Let's break it down with a couple of examples:
1. ZK Rollup Example:
The ZK rollup sequencer collects and batches the following trades:
Ryan sends 3 ETH to Arhat
Charlie sends 5 ETH to Dan
Eve sends 2 ETH to Fabian
The sequencer generates a valid zero-knowledge proof attesting to the correctness of these trades and posts it on Ethereum. However, the sequencer does not make the actual trade details available on-chain or off-chain. Without the underlying data, users have no way to verify their balances or the trades executed, even though the proof is valid. The sequencer can obscure the true rollup state despite posting valid proofs by withholding the data.
In this ZK Rollup scenario, the sequencer plays a crucial role:
Protocol's Function: The sequencer collects and processes a series of trades. It then generates a zero-knowledge proof that attests to the correctness of these trades and posts this proof on the Ethereum main chain.

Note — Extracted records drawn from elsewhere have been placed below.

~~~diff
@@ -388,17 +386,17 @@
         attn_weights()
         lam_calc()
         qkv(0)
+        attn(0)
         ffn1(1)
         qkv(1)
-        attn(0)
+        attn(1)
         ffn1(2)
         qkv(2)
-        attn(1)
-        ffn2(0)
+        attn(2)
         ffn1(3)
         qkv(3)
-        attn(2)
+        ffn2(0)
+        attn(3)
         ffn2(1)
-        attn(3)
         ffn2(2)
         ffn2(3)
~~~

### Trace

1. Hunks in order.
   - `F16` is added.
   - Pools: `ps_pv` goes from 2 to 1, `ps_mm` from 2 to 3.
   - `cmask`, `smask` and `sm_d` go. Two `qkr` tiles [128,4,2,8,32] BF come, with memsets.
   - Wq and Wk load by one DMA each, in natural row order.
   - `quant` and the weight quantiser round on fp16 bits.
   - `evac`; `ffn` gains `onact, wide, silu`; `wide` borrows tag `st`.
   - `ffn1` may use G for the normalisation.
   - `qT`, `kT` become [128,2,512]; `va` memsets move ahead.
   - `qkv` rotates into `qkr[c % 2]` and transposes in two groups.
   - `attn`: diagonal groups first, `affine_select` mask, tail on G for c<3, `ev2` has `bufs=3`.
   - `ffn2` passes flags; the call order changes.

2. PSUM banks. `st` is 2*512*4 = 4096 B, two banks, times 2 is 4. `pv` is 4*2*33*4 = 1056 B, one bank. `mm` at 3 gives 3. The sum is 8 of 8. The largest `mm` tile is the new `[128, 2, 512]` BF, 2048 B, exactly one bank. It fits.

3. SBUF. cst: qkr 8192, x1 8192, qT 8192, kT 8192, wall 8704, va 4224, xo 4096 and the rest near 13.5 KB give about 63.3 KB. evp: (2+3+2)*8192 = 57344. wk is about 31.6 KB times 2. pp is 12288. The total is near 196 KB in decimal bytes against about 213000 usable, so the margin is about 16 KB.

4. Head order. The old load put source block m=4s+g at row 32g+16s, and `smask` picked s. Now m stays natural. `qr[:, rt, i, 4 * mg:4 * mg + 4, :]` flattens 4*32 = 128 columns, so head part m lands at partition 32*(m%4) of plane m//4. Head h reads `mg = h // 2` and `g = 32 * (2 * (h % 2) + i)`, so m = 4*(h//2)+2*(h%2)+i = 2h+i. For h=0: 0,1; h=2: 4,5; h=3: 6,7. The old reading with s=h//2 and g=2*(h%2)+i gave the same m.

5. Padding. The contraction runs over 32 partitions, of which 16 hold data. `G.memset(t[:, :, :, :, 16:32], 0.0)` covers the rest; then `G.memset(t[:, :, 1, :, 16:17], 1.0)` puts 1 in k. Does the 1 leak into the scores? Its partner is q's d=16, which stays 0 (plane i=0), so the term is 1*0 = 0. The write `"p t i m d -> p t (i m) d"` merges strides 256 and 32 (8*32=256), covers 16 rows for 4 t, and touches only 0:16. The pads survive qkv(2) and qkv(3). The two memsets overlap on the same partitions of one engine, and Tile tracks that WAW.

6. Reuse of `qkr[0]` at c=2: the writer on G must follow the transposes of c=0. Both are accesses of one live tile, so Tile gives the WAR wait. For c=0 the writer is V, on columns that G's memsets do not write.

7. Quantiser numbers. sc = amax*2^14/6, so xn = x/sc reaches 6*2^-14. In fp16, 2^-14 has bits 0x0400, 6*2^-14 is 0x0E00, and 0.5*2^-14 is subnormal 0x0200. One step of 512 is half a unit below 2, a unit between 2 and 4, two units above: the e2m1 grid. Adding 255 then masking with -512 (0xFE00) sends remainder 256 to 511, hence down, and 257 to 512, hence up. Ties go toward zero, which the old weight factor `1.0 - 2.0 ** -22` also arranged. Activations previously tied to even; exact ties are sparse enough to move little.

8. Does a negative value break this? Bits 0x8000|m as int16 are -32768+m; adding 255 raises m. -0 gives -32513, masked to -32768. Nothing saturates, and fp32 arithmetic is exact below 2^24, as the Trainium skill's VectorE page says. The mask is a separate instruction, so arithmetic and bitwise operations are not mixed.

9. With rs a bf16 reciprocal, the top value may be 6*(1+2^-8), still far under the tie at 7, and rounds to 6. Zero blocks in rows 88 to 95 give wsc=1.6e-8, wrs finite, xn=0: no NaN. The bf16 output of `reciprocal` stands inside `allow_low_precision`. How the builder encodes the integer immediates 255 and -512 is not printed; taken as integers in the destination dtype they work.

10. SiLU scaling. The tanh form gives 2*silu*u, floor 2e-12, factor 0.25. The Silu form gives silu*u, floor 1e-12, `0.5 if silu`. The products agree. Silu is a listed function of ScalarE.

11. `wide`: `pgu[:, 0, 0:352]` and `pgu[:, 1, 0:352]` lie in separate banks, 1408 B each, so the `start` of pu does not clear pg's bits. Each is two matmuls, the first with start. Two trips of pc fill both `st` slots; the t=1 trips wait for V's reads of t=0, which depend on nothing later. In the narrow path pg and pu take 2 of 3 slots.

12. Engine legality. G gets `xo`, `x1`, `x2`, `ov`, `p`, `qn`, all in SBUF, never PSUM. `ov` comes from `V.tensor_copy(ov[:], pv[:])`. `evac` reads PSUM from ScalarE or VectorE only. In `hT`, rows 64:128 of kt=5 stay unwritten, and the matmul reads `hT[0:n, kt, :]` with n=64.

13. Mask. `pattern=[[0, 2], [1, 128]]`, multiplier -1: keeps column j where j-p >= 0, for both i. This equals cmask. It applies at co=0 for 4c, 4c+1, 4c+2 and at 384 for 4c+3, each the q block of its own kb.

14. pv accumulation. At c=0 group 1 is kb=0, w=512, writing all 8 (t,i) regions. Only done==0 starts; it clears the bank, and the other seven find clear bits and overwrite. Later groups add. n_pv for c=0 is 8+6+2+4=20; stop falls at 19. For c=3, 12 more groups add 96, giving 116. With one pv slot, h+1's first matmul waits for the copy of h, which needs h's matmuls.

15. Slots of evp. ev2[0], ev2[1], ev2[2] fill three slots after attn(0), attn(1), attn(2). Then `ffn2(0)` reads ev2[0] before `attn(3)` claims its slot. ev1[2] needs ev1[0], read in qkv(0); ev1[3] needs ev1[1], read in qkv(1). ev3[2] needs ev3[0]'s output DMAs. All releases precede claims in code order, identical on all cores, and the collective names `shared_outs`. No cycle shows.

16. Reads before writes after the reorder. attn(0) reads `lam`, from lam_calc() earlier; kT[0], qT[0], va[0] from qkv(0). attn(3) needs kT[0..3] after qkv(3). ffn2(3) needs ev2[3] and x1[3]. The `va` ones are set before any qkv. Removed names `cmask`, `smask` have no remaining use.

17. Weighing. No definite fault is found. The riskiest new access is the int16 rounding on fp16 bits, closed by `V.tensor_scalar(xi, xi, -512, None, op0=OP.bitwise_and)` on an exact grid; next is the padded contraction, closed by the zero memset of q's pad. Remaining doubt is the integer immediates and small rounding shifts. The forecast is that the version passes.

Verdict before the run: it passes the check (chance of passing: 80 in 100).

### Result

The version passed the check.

Data Availability Issue: Despite the proof's validity, the sequencer does not make the actual trade details available either on-chain or off-chain. This omission creates a significant gap in transparency and verifiability.
User Implications: Users like Ryan, Charlie, Dan, Eve, and Fabian are left without any means to verify their new balances or the execution of the trades. The valid zero-knowledge proof ensures the trades' validity in principle but fails to reveal any specific details about them.
Potential for Misuse: By withholding the full trade data, the sequencer can obscure the true state of the rollup. This creates a situation where valid proofs are posted, yet the lack of data availability prevents users from independently verifying their transactions and balances.
2. Optimistic Rollup Example:
The optimistic rollup sequencer batches the following off-chain trades:
Ryan sends 3 ETH to Arhat
Charlie sends 5 ETH to Dan
Eve sends 2 ETH to Fabian
The sequencer posts a transaction to Ethereum that contains:
A hash commitment representing the bundled trades
Any signatures required to post the batch
During the challenge period, the sequencer makes all details available except for Ryan's trade. Without the data, users cannot challenge the invalid omission. When the challenge period expires, the sequencer performs an invalid 3 ETH withdrawal from Ryan's account using his signature. Ryan cannot dispute it without the omitted data.
The Optimistic Rollup example highlights a different aspect of the data availability problem:
Role of the Sequencer: The sequencer batches off-chain trades and posts a hash commitment of this bundle to Ethereum. This action is meant to represent the new state of the rollup.
Challenge Period Dynamics: During the challenge period, the sequencer makes most trade details available except for critical information regarding Ryan's trade. This selective disclosure hinders the ability of users to effectively challenge the state transition.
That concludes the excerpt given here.